If Brexit is simply to blame, then no reflection is required on why polls suggest only six percent of British Jews voted Labour, why nearly half said they would “seriously consider” emigrating if Corbyn became prime minister, and why Chief Rabbi Ephraim Mirvis felt duty bound to stage an unprecedented intervention onto the electoral battlefield.
The anti-Semitism arose not by accident, but as the inevitable outgrowth of a strain of left conspiracist thinking
“The leadership clique dragged around their 1970s baggage and arcane ideological obsessions — the anti-Semitism arose not by accident, but as the inevitable outgrowth of a strain of left conspiracist thinking — that marked them out as cranks, unfit to run the country,” wrote Jonathan Freedland, a left-leaning Jewish columnist on the Guardian newspaper.
Likewise, McFadden has argued that Labour needs a new leader and “a new direction.”
“Labour’s culture has to change. Far too many good people have been driven out or have chosen to leave in despair at the appalling anti-Semitism and factionalism that have been given a permission slip by the cult of personality around the leader and the anti-western world view held by him and others at the top of the party,” he wrote.

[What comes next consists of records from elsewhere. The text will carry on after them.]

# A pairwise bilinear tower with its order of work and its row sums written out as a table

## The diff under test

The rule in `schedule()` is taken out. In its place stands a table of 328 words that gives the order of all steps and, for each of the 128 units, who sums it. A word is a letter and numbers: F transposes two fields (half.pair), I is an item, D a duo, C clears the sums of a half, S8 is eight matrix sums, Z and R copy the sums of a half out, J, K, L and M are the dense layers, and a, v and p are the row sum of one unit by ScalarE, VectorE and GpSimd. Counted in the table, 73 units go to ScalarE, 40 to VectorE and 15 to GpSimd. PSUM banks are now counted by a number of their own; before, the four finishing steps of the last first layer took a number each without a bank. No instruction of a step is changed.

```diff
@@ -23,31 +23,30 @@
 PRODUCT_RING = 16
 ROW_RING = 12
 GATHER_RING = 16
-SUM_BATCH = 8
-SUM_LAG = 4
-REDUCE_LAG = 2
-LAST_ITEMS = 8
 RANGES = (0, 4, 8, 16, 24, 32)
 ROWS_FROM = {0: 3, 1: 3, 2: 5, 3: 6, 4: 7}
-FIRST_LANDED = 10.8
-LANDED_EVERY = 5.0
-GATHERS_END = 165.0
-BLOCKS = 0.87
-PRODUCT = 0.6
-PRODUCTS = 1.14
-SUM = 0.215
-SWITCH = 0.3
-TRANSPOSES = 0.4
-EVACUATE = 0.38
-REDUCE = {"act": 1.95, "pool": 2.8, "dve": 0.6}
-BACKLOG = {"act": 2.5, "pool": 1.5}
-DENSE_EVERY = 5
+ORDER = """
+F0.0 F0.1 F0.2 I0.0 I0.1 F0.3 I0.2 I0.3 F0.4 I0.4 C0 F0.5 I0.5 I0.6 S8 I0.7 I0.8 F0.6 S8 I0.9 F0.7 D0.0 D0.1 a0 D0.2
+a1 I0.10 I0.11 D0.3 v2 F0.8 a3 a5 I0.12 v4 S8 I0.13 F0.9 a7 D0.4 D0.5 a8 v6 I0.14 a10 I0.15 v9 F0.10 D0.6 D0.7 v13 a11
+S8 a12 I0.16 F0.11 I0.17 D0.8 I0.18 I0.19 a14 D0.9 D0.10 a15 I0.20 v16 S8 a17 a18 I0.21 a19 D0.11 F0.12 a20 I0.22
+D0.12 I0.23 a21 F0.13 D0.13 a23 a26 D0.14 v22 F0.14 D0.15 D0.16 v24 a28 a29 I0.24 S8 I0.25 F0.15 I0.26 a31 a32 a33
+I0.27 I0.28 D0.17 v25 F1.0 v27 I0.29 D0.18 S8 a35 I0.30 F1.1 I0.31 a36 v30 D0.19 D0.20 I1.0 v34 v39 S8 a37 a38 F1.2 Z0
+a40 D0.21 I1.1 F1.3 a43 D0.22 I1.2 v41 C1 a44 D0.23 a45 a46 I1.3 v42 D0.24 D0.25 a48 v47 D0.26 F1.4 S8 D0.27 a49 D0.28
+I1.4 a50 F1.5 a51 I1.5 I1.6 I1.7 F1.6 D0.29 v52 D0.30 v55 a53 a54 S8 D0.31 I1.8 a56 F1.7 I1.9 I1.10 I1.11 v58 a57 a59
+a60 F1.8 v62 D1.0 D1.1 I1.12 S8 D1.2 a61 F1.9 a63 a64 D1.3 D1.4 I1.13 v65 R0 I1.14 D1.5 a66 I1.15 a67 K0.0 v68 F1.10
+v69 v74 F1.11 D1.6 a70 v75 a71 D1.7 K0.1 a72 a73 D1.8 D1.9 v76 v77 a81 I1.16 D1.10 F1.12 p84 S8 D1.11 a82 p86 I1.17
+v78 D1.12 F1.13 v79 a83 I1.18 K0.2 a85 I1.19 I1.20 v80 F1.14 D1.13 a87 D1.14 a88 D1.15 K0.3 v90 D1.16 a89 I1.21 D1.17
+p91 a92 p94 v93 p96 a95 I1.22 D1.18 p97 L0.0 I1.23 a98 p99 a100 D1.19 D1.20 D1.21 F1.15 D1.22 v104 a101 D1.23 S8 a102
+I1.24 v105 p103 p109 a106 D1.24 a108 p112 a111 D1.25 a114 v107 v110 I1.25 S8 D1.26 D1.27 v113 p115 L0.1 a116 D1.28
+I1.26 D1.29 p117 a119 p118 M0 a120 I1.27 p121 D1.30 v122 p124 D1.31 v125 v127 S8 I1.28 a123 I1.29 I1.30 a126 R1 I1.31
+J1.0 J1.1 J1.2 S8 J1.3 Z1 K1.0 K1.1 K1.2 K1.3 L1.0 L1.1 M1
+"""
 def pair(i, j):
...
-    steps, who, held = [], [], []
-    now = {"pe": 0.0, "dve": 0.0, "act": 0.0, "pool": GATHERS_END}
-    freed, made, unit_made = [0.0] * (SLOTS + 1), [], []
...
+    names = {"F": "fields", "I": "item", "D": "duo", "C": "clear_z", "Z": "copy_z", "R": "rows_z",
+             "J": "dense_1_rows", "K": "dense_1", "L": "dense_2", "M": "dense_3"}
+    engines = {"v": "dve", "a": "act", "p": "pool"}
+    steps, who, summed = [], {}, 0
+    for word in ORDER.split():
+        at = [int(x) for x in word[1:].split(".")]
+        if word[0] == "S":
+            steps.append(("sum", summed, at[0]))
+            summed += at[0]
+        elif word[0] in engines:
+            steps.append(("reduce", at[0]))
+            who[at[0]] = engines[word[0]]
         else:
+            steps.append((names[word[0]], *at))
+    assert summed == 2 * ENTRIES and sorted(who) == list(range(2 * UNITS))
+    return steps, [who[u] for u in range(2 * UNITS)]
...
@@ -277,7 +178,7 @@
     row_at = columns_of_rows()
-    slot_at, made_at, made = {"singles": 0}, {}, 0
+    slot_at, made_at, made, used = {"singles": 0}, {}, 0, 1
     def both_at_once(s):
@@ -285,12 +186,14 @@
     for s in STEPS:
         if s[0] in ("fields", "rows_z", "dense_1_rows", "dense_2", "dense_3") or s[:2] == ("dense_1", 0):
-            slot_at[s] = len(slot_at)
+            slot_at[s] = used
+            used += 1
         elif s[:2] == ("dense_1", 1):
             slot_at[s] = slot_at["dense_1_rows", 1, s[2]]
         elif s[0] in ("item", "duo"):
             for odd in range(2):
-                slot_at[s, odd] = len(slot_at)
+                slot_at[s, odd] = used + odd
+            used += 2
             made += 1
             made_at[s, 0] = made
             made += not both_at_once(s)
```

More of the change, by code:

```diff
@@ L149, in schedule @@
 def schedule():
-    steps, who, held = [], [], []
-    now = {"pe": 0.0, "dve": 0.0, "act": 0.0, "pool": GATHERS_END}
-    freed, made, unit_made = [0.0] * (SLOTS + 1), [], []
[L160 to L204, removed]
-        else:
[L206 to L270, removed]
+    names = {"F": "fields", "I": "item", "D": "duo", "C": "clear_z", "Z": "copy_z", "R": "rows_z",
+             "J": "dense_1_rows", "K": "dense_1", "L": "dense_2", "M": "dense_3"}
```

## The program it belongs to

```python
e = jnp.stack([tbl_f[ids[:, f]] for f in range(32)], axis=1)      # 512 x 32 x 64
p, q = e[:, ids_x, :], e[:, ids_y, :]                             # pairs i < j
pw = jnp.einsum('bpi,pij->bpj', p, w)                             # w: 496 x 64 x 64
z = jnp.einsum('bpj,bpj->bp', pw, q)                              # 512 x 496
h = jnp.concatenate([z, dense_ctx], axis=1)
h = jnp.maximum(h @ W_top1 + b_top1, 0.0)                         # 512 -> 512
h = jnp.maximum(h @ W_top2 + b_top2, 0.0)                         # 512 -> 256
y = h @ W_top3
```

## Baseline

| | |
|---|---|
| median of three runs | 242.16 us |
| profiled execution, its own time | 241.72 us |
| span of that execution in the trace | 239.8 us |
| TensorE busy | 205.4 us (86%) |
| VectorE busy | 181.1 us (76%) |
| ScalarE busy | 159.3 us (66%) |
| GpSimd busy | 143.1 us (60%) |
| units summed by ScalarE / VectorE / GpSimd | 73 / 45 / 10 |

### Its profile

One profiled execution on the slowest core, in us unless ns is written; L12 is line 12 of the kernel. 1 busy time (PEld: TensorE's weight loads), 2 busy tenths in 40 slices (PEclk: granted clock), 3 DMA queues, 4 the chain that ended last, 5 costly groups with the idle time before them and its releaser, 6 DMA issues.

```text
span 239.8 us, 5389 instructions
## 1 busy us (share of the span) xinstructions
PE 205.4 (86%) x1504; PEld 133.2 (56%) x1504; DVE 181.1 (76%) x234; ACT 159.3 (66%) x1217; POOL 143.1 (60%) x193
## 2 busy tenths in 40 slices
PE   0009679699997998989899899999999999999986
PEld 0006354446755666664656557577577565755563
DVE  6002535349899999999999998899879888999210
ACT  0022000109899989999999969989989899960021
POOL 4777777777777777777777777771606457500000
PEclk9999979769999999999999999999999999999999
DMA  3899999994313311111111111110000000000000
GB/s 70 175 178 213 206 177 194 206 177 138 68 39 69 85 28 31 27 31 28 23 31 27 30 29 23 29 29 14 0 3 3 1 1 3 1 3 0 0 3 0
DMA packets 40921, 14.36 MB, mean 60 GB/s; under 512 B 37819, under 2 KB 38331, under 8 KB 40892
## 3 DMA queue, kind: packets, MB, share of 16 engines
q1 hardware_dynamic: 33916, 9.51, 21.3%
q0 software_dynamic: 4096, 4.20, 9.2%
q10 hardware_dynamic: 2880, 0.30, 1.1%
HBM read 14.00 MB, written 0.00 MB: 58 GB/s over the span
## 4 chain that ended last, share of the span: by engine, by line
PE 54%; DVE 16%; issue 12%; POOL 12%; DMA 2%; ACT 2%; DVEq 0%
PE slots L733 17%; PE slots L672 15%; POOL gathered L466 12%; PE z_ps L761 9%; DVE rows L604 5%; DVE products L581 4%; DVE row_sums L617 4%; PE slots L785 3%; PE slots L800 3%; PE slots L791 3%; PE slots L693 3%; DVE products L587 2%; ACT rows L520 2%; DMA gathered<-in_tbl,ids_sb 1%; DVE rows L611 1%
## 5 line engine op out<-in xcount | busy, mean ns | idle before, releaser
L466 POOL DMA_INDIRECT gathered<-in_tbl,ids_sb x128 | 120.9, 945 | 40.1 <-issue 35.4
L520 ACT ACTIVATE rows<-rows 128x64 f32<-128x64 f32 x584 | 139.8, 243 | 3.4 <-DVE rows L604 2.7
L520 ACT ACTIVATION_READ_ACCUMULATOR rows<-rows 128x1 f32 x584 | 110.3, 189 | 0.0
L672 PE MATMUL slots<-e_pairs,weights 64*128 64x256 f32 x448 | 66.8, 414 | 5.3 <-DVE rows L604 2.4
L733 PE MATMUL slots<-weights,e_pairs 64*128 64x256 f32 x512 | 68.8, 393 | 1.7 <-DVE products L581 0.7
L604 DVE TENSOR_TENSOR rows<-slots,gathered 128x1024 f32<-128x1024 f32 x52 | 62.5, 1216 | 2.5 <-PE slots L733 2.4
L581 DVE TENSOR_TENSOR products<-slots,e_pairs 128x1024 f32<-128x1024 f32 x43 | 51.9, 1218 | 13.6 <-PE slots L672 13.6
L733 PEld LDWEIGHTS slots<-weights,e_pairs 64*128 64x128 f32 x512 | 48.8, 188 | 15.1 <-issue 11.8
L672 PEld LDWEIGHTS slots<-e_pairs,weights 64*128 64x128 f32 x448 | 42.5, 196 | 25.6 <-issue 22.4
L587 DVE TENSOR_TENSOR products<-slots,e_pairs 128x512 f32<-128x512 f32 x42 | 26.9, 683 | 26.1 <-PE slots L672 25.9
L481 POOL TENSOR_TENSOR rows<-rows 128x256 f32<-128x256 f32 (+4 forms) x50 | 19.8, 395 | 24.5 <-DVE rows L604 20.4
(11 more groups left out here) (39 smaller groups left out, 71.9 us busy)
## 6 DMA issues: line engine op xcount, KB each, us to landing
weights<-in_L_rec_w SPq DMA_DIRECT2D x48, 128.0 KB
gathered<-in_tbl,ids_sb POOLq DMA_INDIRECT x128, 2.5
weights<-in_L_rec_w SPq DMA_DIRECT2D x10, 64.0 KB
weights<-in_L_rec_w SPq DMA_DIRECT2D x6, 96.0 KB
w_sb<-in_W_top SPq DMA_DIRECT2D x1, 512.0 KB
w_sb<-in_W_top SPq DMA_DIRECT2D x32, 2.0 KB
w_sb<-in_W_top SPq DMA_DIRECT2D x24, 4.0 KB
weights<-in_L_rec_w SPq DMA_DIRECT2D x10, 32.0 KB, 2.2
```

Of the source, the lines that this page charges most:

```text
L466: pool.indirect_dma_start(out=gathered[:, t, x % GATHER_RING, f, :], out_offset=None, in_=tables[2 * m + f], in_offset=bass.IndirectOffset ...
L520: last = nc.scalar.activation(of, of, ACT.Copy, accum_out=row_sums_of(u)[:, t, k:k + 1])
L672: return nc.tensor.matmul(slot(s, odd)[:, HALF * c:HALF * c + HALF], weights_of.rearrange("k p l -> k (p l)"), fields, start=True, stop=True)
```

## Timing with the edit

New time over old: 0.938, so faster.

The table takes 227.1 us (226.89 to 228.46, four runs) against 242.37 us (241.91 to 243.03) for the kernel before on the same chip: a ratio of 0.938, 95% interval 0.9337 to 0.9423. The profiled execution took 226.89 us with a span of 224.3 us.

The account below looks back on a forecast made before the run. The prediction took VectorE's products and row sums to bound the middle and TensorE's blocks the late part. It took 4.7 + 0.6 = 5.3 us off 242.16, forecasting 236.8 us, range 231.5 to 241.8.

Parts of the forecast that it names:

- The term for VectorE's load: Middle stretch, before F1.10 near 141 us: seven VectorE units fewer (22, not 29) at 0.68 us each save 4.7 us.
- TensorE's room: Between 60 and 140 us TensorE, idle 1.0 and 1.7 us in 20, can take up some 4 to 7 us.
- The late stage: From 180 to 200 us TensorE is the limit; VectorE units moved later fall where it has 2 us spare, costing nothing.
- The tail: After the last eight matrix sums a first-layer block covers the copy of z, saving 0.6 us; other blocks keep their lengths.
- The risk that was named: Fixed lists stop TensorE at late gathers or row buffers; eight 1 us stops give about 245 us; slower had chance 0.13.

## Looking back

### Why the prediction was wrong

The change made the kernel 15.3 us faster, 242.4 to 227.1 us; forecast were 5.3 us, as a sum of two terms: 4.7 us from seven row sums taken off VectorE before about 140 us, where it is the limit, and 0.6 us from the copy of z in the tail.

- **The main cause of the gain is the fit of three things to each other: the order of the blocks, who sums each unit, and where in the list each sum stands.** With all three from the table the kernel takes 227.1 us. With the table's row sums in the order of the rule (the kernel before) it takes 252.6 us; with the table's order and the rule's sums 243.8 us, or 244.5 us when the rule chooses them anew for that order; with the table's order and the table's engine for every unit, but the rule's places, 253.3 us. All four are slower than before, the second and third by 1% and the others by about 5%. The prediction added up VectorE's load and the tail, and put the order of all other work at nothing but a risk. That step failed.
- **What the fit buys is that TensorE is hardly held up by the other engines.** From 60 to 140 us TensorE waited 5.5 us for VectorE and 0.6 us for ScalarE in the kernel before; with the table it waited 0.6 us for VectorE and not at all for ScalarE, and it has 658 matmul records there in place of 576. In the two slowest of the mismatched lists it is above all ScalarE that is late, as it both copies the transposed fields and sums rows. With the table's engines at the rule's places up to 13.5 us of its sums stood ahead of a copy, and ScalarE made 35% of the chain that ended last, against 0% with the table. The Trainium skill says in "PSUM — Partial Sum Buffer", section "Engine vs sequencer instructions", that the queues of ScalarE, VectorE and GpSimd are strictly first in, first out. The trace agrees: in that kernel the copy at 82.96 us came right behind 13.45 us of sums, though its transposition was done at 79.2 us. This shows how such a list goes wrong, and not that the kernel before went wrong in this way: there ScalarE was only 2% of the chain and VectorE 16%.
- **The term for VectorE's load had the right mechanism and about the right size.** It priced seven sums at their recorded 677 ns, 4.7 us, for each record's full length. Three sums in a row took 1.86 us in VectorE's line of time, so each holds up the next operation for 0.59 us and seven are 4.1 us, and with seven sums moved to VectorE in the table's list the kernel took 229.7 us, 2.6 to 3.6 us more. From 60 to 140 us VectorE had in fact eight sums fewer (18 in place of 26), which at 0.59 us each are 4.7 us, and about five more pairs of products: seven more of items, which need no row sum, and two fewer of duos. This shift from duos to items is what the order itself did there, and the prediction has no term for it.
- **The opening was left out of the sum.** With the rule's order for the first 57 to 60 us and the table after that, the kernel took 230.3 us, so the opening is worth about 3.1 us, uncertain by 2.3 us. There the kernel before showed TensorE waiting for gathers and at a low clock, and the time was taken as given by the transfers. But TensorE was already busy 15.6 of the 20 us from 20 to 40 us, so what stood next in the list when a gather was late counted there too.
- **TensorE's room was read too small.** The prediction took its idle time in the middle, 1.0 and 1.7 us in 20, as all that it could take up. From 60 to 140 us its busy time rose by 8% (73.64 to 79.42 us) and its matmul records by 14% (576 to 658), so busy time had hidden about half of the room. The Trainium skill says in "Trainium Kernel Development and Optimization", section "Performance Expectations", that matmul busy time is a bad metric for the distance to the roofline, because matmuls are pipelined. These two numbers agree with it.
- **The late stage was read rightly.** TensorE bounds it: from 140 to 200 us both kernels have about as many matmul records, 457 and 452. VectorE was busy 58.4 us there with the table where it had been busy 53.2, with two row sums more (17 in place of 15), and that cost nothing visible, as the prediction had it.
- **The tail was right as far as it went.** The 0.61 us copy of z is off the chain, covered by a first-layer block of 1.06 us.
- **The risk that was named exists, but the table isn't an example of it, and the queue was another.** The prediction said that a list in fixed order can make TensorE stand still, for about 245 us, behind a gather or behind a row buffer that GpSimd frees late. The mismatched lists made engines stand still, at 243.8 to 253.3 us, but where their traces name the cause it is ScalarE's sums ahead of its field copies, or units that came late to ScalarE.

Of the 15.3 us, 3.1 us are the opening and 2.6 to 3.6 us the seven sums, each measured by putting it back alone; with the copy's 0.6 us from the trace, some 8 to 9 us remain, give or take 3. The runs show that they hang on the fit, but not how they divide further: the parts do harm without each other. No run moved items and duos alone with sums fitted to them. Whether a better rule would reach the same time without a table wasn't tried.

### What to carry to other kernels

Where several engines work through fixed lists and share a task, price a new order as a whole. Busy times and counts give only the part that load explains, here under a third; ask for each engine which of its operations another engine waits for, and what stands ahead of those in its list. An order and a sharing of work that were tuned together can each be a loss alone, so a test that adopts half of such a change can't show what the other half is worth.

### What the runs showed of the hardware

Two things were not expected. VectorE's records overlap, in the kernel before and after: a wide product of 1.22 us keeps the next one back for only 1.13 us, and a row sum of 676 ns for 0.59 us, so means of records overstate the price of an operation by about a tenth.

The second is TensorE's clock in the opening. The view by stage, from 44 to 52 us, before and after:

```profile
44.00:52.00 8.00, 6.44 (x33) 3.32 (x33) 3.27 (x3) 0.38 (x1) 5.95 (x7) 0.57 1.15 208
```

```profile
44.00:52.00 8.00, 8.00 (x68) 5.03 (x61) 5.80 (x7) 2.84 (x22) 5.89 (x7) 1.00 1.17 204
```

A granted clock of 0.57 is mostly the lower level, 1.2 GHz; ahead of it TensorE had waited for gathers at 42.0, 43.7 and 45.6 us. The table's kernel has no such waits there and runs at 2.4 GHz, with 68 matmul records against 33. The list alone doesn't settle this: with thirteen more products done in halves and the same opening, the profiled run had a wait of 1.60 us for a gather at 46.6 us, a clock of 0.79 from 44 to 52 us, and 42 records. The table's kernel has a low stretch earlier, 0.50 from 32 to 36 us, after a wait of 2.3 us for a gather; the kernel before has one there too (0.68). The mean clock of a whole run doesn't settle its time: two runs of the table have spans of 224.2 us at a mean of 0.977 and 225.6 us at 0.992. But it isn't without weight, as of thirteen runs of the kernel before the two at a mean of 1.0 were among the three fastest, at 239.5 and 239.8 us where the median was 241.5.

The notion that the Tories’ pledge to “get Brexit done” was all that working-class voters in Labour’s traditional heartlands had on their minds on election day has also been challenged by those who wish to see wholesale change.
As Alan Johnson, a senior Cabinet member in the last Labour government, noted: “The working classes looked at Corbyn and saw somebody who was unpatriotic to the extent that the country’s enemies were his friends. They hated his pacifism, his simplistic division of the world between evil oppressors and their victims, his disdain of aspiration.”
“Corbyn has to go now,” he concluded. “The thought of him still leading the party on February 27, 2020, the 120th anniversary of its creation, will be anathema to Labour supporters who have been offended by the antisemitism that he allowed to take root.”